Supplied material –
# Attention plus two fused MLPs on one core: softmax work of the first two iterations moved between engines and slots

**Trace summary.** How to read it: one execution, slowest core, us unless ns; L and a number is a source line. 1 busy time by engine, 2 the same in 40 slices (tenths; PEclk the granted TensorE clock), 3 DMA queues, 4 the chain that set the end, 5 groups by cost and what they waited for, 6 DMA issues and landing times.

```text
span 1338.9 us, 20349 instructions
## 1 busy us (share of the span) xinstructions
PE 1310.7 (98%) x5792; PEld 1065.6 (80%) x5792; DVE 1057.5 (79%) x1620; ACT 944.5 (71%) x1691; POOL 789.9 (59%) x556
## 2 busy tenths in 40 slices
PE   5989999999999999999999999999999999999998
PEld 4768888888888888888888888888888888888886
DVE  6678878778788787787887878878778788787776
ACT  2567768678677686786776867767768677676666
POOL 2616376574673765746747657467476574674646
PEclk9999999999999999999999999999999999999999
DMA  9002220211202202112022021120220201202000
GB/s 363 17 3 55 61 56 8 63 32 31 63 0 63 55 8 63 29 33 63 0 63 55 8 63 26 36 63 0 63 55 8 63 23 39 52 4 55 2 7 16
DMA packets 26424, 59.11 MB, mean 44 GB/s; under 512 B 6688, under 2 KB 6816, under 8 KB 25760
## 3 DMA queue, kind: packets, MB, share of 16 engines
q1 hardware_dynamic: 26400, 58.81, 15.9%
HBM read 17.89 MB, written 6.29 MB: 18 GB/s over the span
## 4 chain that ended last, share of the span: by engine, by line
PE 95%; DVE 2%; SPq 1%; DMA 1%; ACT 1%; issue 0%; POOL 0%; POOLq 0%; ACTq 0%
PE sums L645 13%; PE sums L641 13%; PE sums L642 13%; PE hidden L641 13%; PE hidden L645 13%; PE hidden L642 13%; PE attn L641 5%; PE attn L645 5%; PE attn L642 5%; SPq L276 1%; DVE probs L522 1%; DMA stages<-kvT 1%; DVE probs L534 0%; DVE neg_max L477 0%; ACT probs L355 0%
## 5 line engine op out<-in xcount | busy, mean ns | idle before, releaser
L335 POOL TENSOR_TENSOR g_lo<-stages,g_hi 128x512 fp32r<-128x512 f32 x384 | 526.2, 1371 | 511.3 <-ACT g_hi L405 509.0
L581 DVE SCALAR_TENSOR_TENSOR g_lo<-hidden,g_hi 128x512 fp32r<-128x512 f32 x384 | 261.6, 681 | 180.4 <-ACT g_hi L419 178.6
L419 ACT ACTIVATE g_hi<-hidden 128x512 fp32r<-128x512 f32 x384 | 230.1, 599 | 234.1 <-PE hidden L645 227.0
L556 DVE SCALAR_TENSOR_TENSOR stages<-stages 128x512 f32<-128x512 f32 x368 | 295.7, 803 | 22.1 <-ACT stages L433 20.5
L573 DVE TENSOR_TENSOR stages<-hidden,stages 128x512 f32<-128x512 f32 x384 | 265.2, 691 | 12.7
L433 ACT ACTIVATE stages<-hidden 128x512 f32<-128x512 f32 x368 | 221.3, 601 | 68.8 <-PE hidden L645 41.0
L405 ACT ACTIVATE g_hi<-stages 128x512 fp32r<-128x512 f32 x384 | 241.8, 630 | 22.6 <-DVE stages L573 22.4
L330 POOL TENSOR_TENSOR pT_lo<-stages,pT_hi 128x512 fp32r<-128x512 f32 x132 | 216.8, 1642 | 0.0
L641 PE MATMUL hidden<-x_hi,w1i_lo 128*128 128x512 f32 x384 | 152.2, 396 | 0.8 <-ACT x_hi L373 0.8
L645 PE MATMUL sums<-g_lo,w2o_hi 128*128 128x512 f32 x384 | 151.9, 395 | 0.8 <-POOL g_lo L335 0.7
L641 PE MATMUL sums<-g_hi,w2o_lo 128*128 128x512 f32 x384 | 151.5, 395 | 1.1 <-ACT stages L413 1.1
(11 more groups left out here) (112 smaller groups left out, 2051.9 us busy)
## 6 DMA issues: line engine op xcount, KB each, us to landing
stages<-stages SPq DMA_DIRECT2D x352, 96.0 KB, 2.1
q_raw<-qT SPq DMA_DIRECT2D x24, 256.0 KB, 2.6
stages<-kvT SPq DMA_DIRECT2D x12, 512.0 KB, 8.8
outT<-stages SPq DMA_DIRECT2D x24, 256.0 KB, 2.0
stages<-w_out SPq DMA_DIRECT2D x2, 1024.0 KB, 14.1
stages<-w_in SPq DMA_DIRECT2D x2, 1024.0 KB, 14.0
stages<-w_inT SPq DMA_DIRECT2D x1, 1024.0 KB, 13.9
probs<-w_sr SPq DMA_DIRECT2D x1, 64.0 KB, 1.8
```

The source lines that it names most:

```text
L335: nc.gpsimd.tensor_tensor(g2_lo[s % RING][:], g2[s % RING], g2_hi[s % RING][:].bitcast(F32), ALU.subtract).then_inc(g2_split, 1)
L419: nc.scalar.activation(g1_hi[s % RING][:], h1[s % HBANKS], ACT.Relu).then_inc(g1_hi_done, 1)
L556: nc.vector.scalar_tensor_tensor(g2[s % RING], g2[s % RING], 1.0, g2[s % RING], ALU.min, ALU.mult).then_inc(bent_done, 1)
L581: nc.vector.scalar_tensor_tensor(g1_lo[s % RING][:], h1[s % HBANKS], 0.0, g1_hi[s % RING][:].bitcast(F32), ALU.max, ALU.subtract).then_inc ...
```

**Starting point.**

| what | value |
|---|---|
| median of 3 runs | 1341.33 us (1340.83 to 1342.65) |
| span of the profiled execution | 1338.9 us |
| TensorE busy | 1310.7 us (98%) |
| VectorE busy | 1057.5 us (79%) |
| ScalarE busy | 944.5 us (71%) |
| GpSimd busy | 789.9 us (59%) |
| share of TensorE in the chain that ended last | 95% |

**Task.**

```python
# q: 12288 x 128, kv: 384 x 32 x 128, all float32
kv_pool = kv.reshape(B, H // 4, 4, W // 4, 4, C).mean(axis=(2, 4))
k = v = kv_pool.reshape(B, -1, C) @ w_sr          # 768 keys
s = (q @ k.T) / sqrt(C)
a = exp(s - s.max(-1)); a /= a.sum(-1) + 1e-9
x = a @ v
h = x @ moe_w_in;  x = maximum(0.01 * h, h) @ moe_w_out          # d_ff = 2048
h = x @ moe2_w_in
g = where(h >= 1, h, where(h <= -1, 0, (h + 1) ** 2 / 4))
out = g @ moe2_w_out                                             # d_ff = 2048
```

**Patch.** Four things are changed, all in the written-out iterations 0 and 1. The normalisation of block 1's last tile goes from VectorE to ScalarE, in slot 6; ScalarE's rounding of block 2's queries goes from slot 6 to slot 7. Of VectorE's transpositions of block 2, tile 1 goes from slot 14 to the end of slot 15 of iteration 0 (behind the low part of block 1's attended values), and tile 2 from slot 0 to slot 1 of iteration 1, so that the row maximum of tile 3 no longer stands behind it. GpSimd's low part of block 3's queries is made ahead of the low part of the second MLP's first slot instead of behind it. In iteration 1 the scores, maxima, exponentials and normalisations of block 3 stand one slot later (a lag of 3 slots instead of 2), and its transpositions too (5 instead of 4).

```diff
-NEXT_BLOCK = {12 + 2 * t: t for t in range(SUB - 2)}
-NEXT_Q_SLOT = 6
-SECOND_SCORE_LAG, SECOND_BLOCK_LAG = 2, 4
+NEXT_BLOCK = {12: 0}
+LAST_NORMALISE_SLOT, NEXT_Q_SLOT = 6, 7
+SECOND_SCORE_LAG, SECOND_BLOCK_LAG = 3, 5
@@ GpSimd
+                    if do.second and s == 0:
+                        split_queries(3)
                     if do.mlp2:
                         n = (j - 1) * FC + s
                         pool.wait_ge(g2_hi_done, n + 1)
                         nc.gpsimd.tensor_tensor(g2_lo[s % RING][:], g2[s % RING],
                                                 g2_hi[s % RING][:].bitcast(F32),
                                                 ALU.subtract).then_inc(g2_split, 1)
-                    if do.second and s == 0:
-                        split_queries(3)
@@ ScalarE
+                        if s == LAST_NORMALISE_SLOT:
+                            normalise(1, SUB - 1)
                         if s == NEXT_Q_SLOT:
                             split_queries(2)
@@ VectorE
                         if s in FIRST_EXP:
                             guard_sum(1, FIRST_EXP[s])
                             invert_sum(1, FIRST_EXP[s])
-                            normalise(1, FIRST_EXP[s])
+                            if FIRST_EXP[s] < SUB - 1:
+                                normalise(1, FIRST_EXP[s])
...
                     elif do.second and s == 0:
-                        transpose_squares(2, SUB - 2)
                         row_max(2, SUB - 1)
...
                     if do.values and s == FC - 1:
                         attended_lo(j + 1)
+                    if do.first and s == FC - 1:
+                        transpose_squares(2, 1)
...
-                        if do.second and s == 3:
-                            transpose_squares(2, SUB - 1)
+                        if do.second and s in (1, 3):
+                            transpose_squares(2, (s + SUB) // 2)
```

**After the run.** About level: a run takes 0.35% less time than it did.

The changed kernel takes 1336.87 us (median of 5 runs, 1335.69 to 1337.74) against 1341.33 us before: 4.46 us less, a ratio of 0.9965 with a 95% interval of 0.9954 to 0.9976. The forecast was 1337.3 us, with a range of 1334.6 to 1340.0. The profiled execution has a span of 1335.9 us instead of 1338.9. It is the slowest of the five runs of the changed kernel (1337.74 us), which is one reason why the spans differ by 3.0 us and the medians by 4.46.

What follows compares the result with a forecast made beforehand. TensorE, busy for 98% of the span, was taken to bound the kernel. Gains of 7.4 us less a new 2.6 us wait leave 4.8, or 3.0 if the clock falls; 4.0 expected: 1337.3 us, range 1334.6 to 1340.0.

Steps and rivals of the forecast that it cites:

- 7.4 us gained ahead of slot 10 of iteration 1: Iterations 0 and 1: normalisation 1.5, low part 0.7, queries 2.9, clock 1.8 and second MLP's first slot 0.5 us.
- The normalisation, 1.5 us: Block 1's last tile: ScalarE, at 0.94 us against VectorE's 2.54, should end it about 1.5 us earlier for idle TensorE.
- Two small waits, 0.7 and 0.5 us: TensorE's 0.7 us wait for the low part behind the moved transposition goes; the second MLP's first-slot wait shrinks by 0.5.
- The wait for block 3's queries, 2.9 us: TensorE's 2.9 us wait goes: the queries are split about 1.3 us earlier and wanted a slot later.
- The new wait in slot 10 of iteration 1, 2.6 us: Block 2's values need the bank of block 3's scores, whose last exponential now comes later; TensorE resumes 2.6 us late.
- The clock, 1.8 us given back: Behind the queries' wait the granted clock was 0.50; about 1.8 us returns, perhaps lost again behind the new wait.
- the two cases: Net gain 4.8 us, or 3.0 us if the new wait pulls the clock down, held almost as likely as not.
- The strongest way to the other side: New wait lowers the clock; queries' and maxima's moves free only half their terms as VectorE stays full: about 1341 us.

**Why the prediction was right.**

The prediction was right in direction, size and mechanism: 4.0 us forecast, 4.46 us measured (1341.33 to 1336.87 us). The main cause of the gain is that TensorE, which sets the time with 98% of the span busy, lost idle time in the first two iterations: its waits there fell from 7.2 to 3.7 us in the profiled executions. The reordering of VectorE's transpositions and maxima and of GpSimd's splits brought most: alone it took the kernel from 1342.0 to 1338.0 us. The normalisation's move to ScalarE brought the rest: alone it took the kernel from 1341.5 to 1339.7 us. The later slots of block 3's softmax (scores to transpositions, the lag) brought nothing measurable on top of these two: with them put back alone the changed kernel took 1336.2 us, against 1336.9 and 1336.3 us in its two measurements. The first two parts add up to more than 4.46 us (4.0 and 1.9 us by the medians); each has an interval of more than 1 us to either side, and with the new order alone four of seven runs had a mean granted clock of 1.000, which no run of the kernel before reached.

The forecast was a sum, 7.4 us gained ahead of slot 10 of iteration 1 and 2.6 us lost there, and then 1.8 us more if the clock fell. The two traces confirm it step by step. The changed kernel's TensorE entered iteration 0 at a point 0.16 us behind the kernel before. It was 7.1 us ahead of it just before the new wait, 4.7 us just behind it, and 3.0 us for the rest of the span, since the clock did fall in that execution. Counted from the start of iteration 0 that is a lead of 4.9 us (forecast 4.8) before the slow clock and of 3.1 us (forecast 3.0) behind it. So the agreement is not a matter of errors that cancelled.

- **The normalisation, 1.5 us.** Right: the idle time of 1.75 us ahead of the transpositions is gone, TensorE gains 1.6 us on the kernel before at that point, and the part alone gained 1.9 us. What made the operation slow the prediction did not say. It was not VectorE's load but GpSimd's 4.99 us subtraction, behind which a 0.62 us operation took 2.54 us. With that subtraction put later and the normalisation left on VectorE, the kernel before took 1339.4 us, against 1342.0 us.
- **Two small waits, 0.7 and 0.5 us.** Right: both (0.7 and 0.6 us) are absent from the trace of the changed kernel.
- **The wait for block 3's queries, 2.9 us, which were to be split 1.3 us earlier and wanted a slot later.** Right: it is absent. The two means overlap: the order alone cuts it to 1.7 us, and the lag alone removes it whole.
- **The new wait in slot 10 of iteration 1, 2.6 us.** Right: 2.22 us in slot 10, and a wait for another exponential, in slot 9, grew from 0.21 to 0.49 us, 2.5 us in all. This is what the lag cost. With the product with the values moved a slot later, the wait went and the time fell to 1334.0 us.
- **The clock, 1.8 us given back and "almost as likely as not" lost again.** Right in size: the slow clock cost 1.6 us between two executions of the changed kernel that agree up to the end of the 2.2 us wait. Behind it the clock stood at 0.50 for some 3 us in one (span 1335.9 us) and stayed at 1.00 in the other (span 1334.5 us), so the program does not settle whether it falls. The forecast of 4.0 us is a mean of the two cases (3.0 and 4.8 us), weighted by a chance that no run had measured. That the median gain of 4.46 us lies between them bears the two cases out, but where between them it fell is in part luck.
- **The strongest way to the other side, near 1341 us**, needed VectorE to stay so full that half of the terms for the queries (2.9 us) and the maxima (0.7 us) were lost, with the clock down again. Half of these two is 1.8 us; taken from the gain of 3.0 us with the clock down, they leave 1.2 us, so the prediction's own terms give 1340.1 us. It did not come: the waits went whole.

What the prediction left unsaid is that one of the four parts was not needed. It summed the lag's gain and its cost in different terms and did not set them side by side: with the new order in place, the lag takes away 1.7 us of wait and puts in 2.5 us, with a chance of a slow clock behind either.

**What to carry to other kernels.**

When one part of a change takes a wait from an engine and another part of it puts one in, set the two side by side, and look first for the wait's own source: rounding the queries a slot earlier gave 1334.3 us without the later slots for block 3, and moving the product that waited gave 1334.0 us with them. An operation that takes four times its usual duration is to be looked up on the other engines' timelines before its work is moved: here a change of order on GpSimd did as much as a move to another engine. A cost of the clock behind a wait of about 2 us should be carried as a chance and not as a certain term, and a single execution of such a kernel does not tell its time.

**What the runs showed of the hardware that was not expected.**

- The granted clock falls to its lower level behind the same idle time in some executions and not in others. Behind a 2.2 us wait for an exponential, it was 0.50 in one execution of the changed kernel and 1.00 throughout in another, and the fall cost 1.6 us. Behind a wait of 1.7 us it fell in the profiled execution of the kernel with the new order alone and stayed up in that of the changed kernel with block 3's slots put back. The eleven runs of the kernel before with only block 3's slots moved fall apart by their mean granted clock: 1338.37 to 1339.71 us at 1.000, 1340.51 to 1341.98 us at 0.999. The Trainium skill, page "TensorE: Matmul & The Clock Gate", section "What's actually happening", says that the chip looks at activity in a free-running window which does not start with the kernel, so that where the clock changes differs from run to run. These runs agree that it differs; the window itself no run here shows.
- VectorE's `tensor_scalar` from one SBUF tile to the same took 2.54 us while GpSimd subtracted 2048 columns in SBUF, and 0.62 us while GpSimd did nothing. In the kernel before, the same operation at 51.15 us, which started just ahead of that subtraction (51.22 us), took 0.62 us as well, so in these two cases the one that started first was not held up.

Exercise requirements – Filter the records, keeping only lines that contain "reshape", and show those lines.

Response for this exercise –
kv_pool = kv.reshape(B, H // 4, 4, W // 4, 4, C).mean(axis=(2, 4))
k = v = kv_pool.reshape(B, -1, C) @ w_sr          # 768 keys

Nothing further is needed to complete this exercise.